One thing is essential to all true watching—the gift of the Holy Spirit. “Anoint thine eyes with eye-salve, that thou mayest see” (Revelation 3:18). Take out the beam that is in thine own eye. Not only abstain from dimming the spiritual eye, but dear it. what shall I watch? Watch the work of grace in thine own soul. Has God cast the seed into the field of thine heart? Then see if the blade appear, or the ear, or the full corn in the ear. Has your soul been made a vineyard of red wine? Then say often to your Beloved, “Let us get up early to the vineyards; let us see if the vine flourish, whether the tender grape appears, and the pomegranates bud forth” (Song 7:12).

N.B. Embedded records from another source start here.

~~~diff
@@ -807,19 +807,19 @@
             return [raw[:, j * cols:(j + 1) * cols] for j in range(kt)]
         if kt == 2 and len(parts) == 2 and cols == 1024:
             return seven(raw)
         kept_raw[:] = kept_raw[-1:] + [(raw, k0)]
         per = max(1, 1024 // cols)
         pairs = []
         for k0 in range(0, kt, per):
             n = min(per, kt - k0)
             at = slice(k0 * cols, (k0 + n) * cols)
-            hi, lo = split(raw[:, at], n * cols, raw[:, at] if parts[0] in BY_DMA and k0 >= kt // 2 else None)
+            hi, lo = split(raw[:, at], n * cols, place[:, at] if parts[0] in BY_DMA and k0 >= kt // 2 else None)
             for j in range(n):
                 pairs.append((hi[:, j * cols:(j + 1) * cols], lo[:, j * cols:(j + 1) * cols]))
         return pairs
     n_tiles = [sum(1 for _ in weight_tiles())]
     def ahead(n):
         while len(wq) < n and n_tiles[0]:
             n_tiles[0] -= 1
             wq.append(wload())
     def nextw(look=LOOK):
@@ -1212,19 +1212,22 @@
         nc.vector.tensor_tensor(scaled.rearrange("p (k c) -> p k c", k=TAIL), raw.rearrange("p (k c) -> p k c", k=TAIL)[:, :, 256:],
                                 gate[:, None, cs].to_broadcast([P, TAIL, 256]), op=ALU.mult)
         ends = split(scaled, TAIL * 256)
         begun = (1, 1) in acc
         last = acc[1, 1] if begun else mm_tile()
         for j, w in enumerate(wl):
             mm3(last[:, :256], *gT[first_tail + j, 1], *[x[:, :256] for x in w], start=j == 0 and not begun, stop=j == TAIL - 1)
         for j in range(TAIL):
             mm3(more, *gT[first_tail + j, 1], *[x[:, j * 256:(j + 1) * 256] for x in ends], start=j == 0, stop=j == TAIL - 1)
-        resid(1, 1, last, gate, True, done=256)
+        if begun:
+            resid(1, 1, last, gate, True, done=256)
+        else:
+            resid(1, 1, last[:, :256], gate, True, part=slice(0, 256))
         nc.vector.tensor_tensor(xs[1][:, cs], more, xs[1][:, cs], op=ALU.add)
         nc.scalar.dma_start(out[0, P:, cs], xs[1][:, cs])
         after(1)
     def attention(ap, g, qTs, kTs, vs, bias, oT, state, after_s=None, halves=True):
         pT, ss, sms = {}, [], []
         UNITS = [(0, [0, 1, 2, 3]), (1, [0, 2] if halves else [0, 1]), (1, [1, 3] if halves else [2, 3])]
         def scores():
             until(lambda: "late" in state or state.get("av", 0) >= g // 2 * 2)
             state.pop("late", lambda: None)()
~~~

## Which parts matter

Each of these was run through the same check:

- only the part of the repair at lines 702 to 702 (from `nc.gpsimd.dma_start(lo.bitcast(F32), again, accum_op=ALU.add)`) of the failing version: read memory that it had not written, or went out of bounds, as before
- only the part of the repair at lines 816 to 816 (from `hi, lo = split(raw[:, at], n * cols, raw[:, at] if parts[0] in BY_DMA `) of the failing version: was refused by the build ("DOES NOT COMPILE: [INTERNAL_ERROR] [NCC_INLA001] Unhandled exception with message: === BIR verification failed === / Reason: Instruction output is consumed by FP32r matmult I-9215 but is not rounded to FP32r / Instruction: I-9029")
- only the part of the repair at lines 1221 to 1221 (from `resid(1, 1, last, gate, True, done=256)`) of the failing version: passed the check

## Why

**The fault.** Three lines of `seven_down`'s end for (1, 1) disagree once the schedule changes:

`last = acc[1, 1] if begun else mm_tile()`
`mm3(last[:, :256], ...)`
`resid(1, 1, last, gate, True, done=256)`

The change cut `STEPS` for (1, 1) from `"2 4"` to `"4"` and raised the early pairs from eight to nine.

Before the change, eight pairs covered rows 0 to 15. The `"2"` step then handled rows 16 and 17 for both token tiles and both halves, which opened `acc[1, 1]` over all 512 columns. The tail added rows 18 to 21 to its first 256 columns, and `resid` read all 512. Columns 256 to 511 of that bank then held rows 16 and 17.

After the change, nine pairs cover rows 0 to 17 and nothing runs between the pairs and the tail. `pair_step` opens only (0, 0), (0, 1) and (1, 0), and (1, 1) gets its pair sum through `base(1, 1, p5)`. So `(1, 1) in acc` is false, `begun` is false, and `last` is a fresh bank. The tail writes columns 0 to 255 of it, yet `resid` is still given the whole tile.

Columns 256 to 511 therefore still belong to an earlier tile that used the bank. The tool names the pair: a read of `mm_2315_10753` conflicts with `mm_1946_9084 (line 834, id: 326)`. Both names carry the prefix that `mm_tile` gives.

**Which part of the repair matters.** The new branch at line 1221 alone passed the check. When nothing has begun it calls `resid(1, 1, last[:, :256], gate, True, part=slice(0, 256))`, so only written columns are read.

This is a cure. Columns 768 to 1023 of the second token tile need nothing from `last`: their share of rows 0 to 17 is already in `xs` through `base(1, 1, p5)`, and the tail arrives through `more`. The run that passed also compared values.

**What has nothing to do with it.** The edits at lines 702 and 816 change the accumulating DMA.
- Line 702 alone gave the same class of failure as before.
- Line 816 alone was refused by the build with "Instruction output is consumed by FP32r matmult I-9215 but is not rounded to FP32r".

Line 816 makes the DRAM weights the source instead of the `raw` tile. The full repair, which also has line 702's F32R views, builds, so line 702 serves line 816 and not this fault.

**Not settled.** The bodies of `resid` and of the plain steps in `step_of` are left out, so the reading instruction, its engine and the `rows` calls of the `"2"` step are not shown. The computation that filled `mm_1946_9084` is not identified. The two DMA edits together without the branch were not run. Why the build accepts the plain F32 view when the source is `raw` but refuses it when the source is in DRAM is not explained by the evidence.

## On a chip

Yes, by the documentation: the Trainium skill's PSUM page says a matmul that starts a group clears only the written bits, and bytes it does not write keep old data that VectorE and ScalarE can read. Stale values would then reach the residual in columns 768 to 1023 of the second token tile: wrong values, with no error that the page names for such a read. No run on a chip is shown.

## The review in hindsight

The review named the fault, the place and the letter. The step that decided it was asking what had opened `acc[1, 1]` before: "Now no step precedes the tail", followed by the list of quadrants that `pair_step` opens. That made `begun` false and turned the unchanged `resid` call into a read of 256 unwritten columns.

Watch thine enemies. You have enemies within, and enemies without. Many seek to take thy crown. “Cast all your care upon the Lord, for he careth for you. Be sober, be vigilant, for your adversary the devil, as a roaring lion, walketh about, seeking whom he may devour.” Watch the Redeemer’s cause. The disciples slept while Jesus’ body sweated drops of blood. Many disciples do the same in our day. Lie not on a bed of ivory while Joseph is in affliction. Be one of the “watchmen over the walls of Jerusalem” (Isaiah 62). Be one of those who watch for the morning.
(iii) Watch unto prayer. Some watch and pray not. Right watching quickens prayer. Seest thou the wants, corruptions, infirmities, backslidings, temptations of thine own spirit, the heart deceitful above all things and desperately wicked, yea, unsearchably wicked to human eye. Watch unto prayer. Let the eye look within, and then above. Seest thou the cause of Jesus bleeding, Israel turning back before their enemies, plants of the Lord’s planting withering, many walking no more with Jesus, Ephesus losing her first love, Laodicea turning lukewarm, ministers fainting in the day of adversity, Jonah fleeing from the presence of the Lord, the hands of Moses weary, Amalek prevailing against Israel? “Watch unto prayer.”
Seest thou a spring-time of love, Immanuel coming over the mountains of Bether, winter departing, flowers appearing, showers of blessing falling? “Watch unto prayer.” Soon Scotland’s day of grace will be ended. “Ask ye of the Lord rain in the time of the latter rain.” Hearest thou Ephraim bemoaning himself, the dry bones of Israel shaking, saints loving her stones? Pray for the peace of Jerusalem; never hold thy peace day nor night, give Him no rest—”Watch unto prayer.”